- TASK GOAL
Answer with a number only, stating how many lines of the records hold the word "block".

- EXTRACTED RECORDS
******
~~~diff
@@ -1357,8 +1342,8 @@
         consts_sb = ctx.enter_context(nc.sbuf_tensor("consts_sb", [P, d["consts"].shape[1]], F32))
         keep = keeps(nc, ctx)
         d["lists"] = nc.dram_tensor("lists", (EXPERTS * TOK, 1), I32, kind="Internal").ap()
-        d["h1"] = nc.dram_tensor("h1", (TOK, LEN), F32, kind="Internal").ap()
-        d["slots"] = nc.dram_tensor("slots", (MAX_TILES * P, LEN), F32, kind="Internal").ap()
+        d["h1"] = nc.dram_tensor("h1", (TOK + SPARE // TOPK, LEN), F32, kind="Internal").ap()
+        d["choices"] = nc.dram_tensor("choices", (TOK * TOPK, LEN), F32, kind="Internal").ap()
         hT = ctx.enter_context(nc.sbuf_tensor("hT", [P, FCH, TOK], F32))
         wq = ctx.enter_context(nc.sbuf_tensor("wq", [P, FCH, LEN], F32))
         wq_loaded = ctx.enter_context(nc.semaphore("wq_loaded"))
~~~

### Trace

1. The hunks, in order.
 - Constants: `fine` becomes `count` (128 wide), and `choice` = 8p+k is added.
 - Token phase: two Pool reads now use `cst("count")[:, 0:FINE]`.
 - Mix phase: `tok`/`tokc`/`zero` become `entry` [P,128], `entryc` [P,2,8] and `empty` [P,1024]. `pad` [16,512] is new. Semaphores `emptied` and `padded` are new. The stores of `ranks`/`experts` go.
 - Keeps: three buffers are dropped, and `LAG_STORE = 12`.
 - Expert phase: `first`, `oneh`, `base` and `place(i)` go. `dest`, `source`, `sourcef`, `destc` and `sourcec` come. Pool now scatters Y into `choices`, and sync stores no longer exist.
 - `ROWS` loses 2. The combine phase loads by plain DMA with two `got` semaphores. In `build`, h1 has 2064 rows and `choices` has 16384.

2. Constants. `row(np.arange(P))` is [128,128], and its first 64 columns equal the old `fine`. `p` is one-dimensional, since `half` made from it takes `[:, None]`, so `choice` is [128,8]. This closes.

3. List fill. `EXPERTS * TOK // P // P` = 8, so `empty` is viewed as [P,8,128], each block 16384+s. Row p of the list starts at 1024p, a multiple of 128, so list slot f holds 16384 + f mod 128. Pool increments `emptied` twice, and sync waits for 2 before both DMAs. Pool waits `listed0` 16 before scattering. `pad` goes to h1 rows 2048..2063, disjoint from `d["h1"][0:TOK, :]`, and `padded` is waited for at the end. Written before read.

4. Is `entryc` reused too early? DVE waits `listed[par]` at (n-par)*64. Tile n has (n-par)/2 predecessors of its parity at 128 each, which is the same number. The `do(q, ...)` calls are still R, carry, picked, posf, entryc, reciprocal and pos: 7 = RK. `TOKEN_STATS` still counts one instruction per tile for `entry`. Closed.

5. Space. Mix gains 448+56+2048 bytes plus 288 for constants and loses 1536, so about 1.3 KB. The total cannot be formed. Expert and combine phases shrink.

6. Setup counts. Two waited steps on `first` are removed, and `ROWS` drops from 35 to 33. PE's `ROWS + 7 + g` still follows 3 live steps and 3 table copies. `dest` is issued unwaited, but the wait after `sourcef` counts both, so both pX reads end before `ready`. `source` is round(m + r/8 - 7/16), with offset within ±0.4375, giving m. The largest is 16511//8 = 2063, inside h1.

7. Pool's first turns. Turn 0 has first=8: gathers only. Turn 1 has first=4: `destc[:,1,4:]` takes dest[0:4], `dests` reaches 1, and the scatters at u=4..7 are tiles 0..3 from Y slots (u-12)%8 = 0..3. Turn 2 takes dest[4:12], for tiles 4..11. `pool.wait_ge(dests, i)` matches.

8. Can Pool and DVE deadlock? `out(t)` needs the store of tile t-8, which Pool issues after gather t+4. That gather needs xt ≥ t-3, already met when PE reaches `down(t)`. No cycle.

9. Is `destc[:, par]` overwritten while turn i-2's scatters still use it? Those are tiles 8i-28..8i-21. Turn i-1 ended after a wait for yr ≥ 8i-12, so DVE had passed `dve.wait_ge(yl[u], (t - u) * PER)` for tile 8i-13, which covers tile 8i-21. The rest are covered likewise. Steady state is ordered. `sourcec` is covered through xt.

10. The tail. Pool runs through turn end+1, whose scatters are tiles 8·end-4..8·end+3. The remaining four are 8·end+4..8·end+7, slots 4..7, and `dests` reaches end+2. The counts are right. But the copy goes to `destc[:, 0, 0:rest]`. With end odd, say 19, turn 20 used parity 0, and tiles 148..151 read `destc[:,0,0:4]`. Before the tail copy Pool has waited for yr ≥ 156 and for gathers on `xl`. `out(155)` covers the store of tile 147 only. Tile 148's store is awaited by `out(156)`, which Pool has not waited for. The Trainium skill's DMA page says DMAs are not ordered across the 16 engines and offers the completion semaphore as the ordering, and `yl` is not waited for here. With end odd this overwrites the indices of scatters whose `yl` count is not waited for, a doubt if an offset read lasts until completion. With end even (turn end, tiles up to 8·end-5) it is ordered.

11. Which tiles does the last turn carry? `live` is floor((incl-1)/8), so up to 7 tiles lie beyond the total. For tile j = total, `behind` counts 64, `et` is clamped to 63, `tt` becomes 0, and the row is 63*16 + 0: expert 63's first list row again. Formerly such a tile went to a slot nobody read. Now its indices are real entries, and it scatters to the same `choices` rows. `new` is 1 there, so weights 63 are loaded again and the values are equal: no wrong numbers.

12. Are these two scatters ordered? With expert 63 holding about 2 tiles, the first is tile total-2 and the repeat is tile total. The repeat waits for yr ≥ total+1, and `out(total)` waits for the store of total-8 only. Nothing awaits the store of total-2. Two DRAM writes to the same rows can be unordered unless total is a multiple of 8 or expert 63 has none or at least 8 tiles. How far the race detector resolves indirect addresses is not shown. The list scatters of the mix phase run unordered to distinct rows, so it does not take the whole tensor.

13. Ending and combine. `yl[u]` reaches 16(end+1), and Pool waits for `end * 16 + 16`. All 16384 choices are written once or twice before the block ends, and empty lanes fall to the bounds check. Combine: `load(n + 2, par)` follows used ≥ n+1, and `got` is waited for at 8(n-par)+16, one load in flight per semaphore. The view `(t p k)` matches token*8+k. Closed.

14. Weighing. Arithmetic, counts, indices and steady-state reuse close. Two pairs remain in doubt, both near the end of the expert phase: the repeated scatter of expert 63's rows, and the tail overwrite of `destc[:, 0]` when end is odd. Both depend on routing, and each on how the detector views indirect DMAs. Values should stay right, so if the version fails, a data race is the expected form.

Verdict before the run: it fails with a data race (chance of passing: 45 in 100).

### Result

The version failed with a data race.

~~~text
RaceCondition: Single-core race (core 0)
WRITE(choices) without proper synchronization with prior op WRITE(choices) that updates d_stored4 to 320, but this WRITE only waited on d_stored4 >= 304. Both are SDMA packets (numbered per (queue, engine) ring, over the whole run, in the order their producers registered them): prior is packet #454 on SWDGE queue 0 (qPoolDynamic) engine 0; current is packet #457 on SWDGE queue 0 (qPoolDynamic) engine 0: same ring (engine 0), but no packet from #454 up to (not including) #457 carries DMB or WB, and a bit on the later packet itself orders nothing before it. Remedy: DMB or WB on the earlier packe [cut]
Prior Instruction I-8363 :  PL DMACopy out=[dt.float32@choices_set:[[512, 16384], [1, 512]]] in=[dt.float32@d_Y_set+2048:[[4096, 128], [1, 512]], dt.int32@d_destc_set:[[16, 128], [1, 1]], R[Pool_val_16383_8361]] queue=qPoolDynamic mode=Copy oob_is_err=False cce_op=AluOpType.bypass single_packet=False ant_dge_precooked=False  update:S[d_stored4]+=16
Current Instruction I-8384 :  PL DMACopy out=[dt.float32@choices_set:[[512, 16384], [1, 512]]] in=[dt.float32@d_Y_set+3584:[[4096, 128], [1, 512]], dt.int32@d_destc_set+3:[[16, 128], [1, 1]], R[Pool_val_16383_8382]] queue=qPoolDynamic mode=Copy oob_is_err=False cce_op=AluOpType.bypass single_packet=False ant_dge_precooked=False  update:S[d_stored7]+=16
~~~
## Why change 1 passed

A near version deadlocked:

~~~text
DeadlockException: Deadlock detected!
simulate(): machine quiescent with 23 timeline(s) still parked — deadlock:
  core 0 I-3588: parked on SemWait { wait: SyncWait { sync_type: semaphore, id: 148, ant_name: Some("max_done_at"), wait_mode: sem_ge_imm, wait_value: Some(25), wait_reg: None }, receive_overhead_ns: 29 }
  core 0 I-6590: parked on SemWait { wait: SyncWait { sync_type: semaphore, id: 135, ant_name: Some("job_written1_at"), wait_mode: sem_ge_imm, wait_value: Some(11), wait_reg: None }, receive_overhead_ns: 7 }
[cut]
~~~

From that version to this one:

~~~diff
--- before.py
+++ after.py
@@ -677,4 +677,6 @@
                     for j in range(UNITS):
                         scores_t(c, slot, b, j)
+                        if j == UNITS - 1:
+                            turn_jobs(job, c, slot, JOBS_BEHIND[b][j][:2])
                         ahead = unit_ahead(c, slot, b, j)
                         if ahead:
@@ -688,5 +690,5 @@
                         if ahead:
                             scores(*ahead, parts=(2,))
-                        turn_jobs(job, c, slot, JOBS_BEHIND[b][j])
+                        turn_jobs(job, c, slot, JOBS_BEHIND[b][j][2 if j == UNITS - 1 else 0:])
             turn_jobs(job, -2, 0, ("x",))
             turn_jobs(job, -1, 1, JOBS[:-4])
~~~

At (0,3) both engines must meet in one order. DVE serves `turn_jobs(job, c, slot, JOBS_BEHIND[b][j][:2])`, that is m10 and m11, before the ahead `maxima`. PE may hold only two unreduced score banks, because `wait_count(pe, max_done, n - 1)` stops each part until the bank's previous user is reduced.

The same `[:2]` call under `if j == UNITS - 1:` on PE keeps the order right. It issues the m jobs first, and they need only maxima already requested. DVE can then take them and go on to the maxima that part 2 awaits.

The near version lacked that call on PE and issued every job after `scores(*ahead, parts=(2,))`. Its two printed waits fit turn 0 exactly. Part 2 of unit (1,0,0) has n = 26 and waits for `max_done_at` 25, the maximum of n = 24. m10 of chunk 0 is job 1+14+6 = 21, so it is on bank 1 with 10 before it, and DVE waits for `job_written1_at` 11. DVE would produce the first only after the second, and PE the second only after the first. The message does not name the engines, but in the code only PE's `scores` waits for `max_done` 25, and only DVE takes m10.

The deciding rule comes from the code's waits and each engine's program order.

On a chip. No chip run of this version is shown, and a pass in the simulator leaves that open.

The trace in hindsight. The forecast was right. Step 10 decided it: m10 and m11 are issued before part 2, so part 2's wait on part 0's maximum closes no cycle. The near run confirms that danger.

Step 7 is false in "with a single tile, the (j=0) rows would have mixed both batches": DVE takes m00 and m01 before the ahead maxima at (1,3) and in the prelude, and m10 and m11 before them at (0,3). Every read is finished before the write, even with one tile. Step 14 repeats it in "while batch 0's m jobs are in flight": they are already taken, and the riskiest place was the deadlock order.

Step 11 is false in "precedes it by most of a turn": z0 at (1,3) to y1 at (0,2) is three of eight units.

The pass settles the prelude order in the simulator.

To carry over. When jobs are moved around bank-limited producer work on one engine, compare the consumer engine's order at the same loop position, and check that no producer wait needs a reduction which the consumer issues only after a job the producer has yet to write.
******
- YOUR SOLUTION
2